[[ RECORDS FOR THIS TASK open ]]

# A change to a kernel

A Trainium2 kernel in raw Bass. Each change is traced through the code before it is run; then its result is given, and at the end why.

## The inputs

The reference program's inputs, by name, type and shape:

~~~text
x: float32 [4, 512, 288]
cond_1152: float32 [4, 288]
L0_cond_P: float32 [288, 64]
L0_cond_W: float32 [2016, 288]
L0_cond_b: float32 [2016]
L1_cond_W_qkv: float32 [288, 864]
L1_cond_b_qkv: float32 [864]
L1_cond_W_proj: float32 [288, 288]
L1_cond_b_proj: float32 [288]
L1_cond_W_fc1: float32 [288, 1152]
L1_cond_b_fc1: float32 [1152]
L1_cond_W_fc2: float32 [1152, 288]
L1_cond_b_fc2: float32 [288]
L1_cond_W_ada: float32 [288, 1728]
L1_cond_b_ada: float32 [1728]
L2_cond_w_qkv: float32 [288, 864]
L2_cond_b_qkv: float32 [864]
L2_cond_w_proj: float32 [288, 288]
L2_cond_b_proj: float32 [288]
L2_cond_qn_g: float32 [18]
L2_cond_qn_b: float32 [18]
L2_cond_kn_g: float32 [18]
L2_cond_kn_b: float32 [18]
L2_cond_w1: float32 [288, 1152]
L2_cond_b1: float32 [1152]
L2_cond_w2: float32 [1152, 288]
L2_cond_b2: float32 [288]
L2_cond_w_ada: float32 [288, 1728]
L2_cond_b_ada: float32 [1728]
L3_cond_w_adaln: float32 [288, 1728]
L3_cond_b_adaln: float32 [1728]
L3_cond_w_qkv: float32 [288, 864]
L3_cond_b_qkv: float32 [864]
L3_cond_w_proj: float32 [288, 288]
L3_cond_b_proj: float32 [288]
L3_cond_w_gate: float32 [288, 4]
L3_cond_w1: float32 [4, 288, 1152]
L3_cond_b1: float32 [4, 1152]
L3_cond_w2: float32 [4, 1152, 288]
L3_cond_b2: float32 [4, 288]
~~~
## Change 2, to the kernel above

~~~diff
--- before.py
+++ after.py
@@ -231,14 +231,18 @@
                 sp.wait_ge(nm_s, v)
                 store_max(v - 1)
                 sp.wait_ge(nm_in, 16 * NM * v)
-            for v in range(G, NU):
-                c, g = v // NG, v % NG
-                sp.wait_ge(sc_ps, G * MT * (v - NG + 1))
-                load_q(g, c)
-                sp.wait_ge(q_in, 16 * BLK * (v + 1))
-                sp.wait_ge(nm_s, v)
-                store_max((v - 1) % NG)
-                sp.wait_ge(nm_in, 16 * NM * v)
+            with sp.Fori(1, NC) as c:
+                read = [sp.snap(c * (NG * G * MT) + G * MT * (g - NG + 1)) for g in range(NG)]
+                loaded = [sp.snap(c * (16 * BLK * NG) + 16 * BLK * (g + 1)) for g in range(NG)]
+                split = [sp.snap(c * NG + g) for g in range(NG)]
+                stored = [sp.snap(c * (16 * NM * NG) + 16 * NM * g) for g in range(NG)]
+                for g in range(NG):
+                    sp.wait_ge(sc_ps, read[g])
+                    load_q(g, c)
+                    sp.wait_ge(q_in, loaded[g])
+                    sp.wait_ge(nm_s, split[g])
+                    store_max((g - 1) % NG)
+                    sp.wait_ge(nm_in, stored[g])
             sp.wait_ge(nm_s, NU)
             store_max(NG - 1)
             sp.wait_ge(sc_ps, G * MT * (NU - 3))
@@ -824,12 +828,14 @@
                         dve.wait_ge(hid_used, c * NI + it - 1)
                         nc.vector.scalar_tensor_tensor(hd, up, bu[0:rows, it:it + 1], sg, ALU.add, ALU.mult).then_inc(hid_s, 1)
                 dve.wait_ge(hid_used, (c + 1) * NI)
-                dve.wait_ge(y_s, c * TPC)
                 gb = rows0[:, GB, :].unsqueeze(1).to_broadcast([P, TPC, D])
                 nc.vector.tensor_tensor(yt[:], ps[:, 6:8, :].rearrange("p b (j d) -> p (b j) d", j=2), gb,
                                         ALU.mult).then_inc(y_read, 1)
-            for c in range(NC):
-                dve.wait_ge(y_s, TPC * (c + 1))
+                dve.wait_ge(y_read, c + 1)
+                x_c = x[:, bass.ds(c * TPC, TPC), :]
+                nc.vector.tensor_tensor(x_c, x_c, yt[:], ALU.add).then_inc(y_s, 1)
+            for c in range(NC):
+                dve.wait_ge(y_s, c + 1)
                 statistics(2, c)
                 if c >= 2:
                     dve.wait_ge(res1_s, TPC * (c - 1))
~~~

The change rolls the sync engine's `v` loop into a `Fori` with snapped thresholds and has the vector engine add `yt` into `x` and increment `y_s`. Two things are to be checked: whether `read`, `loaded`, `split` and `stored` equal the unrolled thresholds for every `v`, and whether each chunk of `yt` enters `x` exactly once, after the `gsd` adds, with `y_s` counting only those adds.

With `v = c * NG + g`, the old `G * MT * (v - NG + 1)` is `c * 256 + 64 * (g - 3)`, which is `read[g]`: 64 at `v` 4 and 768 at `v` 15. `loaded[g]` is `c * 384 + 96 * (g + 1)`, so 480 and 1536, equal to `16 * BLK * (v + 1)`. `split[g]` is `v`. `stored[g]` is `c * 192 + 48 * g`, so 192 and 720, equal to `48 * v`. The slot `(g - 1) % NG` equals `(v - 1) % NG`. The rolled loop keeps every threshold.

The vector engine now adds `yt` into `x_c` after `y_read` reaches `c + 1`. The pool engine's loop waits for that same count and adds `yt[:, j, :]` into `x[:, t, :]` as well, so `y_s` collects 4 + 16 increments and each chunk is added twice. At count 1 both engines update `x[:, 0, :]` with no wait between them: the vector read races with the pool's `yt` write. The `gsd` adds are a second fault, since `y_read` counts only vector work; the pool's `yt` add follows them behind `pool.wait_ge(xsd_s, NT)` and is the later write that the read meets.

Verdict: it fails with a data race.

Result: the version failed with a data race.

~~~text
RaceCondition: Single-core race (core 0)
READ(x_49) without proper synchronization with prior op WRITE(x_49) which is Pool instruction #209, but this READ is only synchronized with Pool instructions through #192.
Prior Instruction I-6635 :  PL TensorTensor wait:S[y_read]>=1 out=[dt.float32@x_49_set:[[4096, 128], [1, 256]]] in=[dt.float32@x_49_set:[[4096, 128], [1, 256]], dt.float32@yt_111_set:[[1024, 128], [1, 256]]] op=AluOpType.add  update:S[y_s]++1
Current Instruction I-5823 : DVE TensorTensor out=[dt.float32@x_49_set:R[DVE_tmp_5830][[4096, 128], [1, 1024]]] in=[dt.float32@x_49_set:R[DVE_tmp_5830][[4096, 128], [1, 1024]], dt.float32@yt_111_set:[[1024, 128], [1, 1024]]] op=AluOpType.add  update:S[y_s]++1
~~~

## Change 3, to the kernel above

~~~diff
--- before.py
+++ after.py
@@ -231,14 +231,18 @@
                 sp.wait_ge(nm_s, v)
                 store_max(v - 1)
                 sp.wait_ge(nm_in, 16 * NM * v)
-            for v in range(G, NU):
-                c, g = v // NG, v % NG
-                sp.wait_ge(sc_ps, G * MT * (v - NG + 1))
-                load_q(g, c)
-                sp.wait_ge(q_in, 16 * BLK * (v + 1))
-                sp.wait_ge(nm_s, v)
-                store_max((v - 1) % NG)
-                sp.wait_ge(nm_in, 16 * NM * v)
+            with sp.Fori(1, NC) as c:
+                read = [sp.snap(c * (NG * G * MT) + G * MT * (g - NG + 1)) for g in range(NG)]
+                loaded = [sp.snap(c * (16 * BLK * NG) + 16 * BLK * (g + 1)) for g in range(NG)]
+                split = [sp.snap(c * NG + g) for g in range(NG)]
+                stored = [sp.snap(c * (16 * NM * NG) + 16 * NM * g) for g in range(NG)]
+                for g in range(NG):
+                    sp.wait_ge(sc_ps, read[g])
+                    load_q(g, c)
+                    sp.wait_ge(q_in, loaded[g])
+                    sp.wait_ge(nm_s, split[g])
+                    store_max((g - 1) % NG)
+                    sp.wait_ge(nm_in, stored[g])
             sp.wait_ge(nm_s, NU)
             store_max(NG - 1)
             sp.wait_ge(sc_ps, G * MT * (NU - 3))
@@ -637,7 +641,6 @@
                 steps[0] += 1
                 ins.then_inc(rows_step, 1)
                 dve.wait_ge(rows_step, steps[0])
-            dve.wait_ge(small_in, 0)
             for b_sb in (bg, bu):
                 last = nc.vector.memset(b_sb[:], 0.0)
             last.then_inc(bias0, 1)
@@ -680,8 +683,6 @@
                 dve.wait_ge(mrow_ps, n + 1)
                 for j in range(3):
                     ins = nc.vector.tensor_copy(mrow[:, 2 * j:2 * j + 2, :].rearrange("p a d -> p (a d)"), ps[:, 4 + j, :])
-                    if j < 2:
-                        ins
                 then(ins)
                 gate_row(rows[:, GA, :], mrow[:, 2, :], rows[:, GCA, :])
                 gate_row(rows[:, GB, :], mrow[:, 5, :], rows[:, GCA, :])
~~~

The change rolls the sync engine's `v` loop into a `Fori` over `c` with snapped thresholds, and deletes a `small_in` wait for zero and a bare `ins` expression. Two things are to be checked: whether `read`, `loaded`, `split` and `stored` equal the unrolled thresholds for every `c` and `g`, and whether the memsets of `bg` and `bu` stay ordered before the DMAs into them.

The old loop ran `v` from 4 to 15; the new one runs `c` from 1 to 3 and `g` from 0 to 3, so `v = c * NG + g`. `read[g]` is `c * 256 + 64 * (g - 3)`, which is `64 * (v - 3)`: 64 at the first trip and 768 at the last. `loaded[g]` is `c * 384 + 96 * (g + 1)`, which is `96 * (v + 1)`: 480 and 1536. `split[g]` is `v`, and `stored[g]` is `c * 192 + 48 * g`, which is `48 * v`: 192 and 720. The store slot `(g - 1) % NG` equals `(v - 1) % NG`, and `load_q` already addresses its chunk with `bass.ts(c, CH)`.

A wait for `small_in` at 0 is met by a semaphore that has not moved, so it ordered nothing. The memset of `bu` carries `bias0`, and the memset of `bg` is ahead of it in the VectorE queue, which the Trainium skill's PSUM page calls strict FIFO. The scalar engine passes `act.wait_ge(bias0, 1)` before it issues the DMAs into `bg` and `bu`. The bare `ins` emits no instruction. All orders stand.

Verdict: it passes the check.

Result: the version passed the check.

[[ RECORDS FOR THIS TASK closed ]]

Show the lines in the entries above that include the string "Verdict".

ANSWER SECTION:
Verdict: it fails with a data race.
Verdict: it passes the check.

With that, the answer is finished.